> **Task requirements**: The word "ident" may appear in some lines of the data; copy every such line.

Items from a data source:

☆ ☆ ☆

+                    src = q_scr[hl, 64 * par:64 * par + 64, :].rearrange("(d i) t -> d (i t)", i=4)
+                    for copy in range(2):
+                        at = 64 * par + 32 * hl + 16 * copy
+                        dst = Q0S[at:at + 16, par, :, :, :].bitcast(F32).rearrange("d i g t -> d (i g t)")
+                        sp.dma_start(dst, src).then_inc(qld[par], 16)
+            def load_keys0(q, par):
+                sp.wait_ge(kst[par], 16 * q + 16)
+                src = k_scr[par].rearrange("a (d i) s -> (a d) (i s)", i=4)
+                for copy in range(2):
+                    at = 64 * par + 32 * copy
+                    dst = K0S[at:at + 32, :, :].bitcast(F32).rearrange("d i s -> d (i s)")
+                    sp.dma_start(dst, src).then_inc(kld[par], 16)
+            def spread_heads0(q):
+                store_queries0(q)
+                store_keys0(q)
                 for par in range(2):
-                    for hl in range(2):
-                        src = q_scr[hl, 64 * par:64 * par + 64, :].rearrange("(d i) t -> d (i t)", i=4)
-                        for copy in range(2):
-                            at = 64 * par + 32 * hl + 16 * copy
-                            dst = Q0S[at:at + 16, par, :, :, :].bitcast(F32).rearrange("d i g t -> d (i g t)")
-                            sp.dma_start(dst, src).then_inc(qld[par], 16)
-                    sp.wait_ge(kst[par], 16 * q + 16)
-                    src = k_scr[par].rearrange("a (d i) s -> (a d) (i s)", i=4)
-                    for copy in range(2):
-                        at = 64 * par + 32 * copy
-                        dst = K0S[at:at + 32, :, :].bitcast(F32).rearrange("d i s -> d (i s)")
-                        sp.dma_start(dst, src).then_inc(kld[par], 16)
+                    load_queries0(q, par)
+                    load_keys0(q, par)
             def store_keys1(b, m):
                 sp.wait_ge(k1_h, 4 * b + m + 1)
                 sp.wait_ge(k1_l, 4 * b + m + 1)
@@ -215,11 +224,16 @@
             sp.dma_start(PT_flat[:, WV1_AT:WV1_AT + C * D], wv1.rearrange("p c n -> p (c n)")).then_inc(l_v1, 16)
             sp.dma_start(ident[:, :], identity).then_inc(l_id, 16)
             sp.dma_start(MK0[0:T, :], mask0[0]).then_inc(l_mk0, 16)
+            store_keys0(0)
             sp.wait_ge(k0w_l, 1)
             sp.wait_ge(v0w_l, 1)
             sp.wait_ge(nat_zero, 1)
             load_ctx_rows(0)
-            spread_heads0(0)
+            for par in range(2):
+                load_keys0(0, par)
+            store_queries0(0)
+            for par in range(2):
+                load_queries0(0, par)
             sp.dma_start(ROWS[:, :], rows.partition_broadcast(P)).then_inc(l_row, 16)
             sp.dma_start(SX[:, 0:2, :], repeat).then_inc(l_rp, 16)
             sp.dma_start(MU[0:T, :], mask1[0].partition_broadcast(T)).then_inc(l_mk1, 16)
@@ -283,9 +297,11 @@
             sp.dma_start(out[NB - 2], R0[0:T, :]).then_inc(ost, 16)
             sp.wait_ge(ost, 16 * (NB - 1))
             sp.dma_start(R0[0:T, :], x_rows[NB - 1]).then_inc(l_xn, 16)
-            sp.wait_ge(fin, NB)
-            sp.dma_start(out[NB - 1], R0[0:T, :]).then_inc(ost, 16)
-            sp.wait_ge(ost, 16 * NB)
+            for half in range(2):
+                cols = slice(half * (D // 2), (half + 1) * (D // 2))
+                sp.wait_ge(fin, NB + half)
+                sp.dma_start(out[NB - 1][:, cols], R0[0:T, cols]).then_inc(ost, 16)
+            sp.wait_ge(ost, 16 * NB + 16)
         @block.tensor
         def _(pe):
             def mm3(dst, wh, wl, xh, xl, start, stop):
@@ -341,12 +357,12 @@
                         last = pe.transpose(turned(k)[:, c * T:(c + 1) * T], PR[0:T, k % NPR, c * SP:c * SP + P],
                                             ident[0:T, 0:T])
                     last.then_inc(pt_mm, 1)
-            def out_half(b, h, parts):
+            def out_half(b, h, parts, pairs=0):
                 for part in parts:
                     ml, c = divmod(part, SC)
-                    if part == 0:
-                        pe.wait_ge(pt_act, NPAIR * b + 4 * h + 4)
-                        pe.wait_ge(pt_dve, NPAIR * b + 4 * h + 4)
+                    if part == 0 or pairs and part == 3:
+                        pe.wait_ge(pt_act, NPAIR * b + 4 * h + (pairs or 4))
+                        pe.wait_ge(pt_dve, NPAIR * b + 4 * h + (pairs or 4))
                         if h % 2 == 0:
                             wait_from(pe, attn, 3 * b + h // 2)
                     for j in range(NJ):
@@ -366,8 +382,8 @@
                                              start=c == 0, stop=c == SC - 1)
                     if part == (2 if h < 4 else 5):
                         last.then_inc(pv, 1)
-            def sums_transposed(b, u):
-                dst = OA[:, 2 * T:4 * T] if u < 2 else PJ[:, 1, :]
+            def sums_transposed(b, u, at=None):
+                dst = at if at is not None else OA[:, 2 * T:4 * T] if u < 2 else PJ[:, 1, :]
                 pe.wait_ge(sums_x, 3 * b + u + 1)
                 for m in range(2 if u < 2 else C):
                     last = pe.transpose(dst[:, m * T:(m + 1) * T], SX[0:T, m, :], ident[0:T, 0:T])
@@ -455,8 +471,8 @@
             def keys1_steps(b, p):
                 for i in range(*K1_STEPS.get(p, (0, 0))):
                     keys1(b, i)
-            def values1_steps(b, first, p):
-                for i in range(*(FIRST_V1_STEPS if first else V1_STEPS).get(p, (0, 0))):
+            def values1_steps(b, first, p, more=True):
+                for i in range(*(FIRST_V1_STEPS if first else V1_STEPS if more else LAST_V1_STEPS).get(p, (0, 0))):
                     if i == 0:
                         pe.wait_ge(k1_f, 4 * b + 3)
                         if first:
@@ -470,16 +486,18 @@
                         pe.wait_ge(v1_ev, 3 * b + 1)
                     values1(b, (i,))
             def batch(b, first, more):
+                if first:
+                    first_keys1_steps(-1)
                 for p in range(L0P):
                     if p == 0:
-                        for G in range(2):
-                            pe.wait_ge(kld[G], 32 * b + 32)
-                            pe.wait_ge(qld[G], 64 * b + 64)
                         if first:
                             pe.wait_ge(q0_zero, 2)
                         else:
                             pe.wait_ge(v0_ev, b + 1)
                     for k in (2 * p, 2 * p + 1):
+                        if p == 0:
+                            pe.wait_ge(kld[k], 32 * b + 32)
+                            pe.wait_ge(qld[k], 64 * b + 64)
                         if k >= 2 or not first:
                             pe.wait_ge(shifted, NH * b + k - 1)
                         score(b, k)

☆ ☆ ☆

> **Solved problem**:
             sp.dma_start(ident[:, :], identity).then_inc(l_id, 16)
                                             ident[0:T, 0:T])
                     last = pe.transpose(dst[:, m * T:(m + 1) * T], SX[0:T, m, :], ident[0:T, 0:T])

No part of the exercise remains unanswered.